Rozdział 53

13 1 0
                                    

San zdejmuje kurtkę, stoi na środku boiska w czarno-białym stroju sędziego. Nie może znaleźć gwizdka, więc unosi do ust miniaturową wuwuzelę, żeby dać sygnał do rozpoczęcia gry, ale macham do niego, żeby zaczekał, bo właśnie dostrzegam Yeosanga idącego w stroju piłkarskim w stronę boiska.

Yeosang z poważną miną zajmuje pozycję w ataku. Skręca mnie w żołądku, gdy na boisku rozlega się szemranie.

- Co on tu robi? Mordercy psów nie są tu mile widziani - mówi Yunho głośno i wyraźnie, tak żeby Yeosang usłyszał.

Yeosang ignoruje go i zaczyna podskakiwać, żeby się rozgrzać.

- Hej, jakim trzeba być psycholem, żeby zabić zwierzę?! - krzyczy Mingi.

San głośno prosi wszystkich o uwagę i daje sygnał do rozpoczęcia meczu.

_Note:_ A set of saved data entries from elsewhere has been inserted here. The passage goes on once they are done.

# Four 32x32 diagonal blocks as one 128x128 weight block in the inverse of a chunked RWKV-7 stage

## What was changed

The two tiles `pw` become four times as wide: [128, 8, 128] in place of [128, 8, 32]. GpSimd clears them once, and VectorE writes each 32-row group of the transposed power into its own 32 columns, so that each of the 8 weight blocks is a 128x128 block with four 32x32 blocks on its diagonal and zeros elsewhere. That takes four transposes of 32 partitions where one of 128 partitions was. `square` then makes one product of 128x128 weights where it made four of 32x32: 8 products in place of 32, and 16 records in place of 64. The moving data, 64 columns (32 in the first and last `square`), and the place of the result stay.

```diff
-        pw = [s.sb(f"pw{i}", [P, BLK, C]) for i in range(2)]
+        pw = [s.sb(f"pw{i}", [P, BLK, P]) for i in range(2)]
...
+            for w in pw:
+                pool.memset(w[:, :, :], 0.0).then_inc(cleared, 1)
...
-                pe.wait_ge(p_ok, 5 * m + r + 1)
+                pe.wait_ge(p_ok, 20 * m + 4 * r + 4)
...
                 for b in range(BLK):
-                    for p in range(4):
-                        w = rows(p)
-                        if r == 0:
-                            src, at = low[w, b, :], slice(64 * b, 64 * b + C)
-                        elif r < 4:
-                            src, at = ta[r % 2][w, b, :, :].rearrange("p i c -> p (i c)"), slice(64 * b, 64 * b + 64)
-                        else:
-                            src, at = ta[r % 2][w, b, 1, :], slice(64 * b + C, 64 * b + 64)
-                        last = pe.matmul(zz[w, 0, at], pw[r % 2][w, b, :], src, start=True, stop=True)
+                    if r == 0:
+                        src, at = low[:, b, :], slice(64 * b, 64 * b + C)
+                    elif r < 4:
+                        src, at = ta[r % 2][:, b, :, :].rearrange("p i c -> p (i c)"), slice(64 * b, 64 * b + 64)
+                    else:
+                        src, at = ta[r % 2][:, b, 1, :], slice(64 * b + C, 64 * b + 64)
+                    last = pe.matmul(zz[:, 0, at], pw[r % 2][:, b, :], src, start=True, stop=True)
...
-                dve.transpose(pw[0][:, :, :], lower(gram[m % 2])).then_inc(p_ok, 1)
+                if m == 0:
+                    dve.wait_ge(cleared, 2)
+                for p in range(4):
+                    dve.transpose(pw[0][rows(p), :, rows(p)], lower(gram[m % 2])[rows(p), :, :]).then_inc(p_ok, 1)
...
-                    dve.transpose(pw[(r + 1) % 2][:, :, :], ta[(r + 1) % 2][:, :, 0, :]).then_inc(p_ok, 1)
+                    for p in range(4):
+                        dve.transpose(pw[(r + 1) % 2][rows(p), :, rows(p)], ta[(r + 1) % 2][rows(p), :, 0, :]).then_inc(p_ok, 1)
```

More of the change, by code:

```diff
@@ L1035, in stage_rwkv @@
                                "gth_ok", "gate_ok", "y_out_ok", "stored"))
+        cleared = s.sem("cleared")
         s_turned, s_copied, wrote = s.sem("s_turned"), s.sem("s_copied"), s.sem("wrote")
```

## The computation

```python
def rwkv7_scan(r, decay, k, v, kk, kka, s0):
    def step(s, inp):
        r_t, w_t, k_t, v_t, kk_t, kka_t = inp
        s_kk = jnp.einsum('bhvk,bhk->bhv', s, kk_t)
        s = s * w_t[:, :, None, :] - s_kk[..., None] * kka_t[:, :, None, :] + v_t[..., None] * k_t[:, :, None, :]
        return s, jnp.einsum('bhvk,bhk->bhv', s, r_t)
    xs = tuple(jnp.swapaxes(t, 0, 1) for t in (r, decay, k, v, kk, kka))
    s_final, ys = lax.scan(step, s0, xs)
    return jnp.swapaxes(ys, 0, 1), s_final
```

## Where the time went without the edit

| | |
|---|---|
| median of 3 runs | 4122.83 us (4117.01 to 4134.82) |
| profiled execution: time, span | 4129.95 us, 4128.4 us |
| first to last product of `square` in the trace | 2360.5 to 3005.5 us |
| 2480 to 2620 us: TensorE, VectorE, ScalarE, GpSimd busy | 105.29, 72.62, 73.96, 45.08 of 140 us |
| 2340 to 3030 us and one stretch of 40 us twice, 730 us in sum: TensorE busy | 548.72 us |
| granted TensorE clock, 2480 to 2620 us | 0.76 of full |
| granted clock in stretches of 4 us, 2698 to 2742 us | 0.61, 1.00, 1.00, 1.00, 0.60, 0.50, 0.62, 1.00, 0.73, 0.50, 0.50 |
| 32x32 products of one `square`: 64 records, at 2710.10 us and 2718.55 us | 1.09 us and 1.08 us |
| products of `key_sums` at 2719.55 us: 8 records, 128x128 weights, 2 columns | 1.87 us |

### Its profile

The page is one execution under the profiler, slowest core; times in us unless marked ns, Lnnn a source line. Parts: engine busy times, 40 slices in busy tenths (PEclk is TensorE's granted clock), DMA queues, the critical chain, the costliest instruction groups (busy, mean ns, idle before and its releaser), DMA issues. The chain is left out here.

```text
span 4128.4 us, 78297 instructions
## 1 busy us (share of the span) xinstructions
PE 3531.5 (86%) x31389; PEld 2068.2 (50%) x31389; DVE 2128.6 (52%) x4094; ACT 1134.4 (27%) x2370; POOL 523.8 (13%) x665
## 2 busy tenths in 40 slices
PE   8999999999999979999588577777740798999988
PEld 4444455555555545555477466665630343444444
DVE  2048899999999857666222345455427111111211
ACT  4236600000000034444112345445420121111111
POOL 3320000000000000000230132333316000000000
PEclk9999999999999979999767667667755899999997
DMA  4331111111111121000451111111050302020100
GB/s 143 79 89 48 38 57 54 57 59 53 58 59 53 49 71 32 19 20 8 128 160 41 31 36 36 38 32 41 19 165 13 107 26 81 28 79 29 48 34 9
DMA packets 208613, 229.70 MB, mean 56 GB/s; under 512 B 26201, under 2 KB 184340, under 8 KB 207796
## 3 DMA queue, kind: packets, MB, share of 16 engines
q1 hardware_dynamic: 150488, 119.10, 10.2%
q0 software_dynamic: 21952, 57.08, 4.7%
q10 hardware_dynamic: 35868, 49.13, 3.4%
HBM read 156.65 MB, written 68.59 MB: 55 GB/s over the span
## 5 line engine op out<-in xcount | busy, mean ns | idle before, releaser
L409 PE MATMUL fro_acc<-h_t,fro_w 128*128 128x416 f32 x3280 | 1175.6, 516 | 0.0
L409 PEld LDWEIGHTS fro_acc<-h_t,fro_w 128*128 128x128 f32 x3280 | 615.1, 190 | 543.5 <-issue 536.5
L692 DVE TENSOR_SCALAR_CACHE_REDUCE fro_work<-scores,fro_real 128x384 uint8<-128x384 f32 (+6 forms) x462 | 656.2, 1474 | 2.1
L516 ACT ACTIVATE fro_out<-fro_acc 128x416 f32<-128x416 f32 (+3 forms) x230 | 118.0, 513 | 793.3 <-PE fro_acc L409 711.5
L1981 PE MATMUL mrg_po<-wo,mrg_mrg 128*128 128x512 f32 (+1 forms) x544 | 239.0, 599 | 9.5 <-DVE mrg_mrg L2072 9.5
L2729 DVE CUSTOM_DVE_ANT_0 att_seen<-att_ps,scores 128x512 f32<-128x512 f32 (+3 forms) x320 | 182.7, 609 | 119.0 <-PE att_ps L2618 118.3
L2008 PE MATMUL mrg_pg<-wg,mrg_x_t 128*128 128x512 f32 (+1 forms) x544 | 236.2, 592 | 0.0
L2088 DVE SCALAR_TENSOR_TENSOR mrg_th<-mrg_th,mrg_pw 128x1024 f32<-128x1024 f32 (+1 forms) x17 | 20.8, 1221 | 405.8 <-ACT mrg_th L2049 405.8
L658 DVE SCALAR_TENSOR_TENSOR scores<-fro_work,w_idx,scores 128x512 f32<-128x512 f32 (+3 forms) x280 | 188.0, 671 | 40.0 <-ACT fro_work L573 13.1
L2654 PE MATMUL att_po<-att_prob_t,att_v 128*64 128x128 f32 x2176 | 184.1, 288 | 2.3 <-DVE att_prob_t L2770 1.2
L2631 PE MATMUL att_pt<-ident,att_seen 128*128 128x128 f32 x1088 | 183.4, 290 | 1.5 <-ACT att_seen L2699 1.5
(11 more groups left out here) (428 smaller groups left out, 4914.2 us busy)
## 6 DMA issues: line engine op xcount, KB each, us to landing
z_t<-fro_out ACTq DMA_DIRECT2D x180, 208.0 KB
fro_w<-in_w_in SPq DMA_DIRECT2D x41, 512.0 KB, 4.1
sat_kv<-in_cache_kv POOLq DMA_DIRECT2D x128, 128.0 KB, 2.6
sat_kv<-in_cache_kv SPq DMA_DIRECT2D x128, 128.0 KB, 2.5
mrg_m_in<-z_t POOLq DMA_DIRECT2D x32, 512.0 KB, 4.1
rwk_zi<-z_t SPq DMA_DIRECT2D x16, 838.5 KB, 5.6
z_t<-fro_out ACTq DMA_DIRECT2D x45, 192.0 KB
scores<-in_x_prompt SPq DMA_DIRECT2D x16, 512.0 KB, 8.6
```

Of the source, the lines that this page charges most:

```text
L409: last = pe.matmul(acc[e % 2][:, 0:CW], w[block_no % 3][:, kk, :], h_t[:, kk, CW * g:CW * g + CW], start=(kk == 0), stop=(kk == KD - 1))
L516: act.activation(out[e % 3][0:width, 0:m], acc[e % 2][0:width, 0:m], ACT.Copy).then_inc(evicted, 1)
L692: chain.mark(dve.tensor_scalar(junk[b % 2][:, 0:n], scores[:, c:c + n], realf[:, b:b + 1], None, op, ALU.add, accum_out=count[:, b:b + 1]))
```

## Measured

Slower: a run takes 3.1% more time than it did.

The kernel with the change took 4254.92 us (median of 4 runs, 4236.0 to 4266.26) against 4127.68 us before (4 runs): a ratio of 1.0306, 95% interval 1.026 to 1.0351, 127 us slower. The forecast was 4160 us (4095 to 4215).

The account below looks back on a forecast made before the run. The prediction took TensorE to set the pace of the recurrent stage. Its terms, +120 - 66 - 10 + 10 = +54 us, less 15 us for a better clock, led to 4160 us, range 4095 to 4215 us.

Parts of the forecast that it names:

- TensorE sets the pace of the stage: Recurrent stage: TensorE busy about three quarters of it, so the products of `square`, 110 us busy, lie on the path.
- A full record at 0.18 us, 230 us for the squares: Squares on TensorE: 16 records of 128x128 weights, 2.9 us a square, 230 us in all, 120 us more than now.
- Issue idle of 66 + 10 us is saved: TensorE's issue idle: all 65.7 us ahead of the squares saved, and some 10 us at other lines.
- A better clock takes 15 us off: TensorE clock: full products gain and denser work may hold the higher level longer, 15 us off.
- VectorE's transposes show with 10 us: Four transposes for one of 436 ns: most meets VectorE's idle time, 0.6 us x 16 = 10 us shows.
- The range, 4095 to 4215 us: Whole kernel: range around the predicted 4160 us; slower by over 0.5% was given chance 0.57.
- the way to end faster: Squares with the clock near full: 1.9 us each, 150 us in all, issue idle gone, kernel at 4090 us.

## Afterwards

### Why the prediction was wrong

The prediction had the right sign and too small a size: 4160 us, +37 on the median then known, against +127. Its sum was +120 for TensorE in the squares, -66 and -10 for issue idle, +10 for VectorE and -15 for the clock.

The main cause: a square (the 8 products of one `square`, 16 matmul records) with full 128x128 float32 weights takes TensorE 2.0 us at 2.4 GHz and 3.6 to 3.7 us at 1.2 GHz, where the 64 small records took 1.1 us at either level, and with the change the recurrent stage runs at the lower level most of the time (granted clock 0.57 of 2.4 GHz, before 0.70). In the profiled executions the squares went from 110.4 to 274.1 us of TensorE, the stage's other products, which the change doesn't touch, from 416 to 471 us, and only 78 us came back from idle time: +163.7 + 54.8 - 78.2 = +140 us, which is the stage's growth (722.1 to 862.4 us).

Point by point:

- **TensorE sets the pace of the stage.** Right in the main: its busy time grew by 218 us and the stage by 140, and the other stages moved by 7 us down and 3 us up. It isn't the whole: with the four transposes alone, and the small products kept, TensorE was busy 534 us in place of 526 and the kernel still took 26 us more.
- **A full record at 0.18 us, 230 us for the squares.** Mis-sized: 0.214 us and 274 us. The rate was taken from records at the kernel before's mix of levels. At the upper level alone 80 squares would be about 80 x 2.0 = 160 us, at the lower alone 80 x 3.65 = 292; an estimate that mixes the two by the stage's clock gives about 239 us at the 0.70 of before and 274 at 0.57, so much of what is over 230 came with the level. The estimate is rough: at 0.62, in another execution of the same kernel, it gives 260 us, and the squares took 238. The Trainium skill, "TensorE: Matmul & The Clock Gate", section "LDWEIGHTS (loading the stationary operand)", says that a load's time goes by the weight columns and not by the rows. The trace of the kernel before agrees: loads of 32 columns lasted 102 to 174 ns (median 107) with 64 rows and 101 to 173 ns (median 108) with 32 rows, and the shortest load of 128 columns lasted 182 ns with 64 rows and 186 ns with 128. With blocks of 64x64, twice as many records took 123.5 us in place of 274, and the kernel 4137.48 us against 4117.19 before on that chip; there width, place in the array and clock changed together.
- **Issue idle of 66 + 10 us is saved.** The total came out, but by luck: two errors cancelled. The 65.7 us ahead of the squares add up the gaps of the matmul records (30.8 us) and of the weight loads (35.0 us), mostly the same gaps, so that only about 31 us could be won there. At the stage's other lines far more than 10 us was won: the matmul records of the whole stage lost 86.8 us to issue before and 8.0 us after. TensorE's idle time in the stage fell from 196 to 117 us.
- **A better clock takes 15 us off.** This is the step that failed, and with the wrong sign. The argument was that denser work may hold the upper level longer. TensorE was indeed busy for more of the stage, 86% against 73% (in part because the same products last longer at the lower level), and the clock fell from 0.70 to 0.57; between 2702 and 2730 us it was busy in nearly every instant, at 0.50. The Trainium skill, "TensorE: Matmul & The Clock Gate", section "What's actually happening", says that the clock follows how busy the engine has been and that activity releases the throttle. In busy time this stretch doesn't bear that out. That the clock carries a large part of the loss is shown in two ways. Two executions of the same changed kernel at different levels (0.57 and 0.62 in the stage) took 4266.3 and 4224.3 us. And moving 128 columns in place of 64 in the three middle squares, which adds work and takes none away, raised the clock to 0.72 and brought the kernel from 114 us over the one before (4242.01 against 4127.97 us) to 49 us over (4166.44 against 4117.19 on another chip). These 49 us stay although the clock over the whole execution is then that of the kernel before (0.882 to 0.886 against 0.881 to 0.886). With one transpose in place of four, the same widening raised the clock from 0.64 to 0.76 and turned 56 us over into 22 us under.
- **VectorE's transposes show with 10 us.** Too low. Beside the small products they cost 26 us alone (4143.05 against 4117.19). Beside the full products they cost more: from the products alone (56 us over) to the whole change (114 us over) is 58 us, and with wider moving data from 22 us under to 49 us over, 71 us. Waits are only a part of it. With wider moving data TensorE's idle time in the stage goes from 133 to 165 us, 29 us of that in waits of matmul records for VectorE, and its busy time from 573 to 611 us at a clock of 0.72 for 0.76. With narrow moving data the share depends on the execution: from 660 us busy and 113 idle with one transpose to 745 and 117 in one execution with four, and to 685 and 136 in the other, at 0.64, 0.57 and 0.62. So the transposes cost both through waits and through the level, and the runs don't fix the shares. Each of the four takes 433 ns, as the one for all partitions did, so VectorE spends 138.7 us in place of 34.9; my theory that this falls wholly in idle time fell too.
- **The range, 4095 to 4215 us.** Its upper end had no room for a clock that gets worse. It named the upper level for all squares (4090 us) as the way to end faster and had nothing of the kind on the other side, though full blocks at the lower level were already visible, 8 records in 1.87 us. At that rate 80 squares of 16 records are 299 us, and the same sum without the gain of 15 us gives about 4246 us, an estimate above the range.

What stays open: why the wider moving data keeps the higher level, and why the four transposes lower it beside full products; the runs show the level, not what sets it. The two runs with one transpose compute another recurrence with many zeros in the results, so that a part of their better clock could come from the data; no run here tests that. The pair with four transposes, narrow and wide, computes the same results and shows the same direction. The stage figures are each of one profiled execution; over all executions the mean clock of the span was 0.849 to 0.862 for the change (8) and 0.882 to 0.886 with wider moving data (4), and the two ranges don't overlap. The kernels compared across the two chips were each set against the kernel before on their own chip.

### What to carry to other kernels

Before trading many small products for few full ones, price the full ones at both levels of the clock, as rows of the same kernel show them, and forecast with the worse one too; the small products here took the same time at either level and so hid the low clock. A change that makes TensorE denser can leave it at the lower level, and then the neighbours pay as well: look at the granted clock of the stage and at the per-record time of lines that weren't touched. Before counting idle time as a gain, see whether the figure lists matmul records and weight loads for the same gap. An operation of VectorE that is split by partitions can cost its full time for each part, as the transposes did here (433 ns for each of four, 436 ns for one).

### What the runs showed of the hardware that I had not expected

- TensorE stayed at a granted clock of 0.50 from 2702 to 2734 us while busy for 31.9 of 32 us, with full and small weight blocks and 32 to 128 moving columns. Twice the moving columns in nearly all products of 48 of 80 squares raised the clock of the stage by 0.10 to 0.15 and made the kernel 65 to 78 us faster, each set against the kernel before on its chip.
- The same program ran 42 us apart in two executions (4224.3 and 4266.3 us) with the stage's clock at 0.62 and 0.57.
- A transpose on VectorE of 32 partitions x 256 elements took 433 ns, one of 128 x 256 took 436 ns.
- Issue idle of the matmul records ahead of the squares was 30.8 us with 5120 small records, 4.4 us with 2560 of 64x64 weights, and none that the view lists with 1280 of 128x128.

Na szczęście  sytuacja się poprawia, gdy gra się zaczyna. Wszyscy są zbyt zajęci bieganiem za piłką i sapaniem, żeby strzępić sobie język na obrażanie Yeosanga . Yeji i Hwasa teoretycznie grają w przeciwnych drużynach, ale cały czas ściąga je ku linii bocznej, gdzie mogą ze sobą pogadać. Nagle nadlatująca piłka odbija się od głowy Yeji, która piszczy na znak protestu, a ja i Hwasa pokładamy się ze śmiechu. Chociaż po plecach spływa mi deszcz, a płuca pękają z wysiłku, wreszcie zaczyn am się dobrze bawić.

Próbuję się skupić, gdy po wyrzucie z atutu piłka leci w moją stronę. Wysuwam lewą stopę, ale piłka przelatuje nad nią. Mingi dobiega do niej i zaczyna dryblować przez boisko. Wtedy dostrzegam pędzącego ku niemu Yeosanga. Z zaskakującą wprawą odbiera Mingiemu piłkę. Gracze rzucają się w jego stronę, więc Yeosang kopie piłkę do Jennie, a potem biegnie na pole karne i krzyczy, żeby mu ją podała. Nawet ja widzę, że bramkarz wyszedł za daleko. Yeosang ma przed sobą pustą bramkę i znajduję się w idealnej pozycji do strzału. Krzyczy i macha do Jennie, ale ta go ignoruje i kopniakiem posyła piłkę z powrotem do mnie. Podaję Yeosangowi, ale nie udaje mu się dobiec do piłki, bo wpada na niego Min Yoongi i przewraca go na ziemię.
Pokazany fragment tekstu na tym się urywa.